Garib manus ca cinga kai hakta gelo gaura jaya.
“Garib manus, poor man. Ca chinga kai. Ca chinga means grasshopper. Kai, eats. So a poor man, he is so poor this poor man. He has nothing to eat, so he is finding the grasshoppers and he is eating. Garib manus ca chinga kai hakta gelo. But when he goes to pass stool, gaura jaya, he rides a big white horse.”
Telling this story, Prabhupada again laughed and laughed and laughed and all of us stood in amazement.
Prabhupada turned to Upendra and said,
“Do you understand?”
Upendra’s face became completely red with a expression of not understanding.
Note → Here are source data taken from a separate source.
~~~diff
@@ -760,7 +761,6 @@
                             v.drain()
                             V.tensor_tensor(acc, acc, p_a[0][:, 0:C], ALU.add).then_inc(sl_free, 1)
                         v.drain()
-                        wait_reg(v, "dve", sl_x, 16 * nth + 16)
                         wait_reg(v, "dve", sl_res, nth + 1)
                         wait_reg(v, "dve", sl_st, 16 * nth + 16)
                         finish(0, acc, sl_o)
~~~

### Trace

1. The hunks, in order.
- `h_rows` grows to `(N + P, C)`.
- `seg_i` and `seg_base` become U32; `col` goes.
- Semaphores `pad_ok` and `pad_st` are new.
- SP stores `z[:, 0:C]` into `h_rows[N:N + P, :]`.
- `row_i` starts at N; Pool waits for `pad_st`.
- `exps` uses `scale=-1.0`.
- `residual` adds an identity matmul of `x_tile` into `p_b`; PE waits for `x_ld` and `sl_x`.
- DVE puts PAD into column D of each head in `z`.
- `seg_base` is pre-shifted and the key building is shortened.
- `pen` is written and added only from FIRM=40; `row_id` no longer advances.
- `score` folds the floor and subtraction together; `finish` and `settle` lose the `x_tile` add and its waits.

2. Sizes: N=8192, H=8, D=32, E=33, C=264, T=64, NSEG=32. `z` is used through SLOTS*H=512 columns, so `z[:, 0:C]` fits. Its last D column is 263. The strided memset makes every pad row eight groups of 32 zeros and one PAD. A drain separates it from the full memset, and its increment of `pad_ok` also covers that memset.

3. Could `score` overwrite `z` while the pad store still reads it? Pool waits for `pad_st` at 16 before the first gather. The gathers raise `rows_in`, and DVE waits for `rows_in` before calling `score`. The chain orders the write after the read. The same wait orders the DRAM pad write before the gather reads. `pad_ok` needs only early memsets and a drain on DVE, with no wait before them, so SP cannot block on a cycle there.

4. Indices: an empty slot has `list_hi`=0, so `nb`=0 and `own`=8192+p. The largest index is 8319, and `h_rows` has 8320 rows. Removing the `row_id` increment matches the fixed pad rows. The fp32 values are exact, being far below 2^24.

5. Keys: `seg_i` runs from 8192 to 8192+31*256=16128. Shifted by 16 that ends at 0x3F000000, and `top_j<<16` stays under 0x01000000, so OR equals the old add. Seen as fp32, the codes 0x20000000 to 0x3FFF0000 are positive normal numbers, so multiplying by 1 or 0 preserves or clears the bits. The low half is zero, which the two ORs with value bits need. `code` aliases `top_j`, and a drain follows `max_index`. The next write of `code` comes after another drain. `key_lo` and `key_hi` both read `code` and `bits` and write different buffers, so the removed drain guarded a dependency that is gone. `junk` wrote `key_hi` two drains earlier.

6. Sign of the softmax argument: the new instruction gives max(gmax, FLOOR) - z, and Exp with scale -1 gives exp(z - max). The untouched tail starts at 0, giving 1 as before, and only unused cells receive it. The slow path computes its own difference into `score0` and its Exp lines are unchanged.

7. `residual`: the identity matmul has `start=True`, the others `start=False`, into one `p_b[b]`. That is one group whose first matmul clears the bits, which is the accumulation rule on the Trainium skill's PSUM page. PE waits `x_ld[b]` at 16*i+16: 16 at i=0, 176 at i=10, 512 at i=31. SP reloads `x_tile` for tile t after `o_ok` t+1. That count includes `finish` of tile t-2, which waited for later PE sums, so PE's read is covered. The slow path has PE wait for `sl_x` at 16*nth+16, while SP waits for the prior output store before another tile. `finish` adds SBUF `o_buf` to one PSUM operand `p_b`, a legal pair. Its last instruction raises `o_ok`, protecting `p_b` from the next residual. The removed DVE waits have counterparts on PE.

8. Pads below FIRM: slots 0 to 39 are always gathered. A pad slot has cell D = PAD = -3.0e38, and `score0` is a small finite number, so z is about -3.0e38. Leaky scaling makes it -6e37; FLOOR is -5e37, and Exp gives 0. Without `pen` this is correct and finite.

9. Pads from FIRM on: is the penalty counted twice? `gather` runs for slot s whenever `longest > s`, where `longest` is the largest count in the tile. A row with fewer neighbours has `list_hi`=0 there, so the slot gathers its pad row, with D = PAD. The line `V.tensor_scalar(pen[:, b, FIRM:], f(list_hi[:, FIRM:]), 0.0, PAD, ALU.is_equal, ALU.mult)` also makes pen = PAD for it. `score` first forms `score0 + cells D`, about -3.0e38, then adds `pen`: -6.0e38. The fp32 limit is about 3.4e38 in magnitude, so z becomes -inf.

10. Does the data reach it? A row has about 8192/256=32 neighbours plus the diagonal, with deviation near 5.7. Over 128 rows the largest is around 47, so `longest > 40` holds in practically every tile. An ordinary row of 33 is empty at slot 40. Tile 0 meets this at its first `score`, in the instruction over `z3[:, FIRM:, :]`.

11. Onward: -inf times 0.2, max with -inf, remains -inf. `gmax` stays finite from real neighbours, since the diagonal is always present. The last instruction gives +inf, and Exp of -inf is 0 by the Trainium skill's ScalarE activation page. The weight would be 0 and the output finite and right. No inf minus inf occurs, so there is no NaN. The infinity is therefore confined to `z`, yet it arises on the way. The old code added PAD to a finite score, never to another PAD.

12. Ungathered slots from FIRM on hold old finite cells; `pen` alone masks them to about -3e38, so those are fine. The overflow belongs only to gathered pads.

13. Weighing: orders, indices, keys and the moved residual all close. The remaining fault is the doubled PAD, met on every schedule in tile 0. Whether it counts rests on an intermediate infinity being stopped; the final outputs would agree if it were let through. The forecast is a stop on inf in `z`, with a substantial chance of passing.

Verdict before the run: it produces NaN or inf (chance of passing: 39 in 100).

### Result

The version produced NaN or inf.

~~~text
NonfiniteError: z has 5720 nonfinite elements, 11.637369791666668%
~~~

I also was thinking that I hope Prabhupada does not ask me.
Then at that point I turned to Tamal Krishna, and I whispered to him.
“Tamal, do you understand?”
And Tamal, with a very unsure nod, said, “Yes.”
But I sensed, since he was not revealing it, that he did not know either.
Prabhupada then said,
“Just see. Garib manus, he is a poor man, he is just eating grasshopper. So he has nothing to eat just grasshoppers. But when he goes to pass stool, he rides a big white horse.”
And again Prabhupäda laughed and laughed. Then when he saw that it was utterly hopeless for us to understand, Prabhupäda explained.
“Similarly, I am a sanyasi. So a sanyasi is a beggar, a poor man. So I am a poor man, and yet I have to go to sleep. So in order to take rest, then I must be carried in this palanquin by four men”
And in this way we all laughed and enjoyed Prabhupada story, but not quite as much as Prabhupada. In this way Prabhupada was satisfied to be surrounded by devotees, and in this way, we took care of him all through the night.